Page 36
CHAPTER NINETEEN
I pressed my back to the rough bark of the pine tree I was using to take cover and peered out carefully. I narrowed my eyes at the small raiding village we’d found sheltered between low hills on this rocky outcrop at the edge of Pyros’s civilisation.
At a guess, I estimated there were no more than a hundred Fae residing here, the place an outpost with the intention of relaying information about Skyforger movements.
They weren’t even set up for battle, instead the buildings were camouflaged, dug into the earth and hidden beneath trees and rocks.
I doubted it would have been visible at all from above.
There were watchpoints camouflaged in the treetops and hidden telescopes which jutted out between stones, their glass tips occasionally catching in the sunlight.

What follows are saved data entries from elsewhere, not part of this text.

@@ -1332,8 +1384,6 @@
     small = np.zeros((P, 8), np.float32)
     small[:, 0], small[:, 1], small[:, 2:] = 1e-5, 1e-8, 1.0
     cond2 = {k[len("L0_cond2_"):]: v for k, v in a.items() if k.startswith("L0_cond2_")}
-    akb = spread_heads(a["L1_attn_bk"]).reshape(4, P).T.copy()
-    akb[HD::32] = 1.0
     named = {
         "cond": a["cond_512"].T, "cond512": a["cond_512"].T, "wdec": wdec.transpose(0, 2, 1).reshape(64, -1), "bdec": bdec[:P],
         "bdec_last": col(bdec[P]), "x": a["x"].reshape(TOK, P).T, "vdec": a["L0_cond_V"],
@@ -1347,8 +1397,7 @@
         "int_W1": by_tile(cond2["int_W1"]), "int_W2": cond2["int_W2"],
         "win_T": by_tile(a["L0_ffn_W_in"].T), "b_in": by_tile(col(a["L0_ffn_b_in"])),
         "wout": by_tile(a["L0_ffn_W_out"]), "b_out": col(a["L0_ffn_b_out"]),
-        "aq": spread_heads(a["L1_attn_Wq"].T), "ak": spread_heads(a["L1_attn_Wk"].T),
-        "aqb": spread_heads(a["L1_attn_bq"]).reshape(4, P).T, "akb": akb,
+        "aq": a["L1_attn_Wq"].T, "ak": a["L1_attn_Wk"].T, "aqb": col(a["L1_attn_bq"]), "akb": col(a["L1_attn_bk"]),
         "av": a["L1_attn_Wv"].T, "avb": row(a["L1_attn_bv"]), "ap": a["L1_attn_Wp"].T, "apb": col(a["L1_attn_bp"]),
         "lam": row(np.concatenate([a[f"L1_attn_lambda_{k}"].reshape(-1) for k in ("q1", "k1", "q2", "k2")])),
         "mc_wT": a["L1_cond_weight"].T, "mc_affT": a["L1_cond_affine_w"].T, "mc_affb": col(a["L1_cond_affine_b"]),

We were lucky to have found this place at all – the smoke we had seen hadn’t been from a fire but from a training session the soldiers posted here had been taking part in.
I could tell now that no smoke would usually stain the sky here to give the location away.
As we’d crept closer to the village, we’d passed a unit of twenty foot soldiers all headed toward the magical barrier, no doubt set to investigate the disturbance we’d caused when crossing through it.
My training had saved us, the faint taste of their desires on the wind alerting me to their approach and buying us the time we’d needed to hide ourselves.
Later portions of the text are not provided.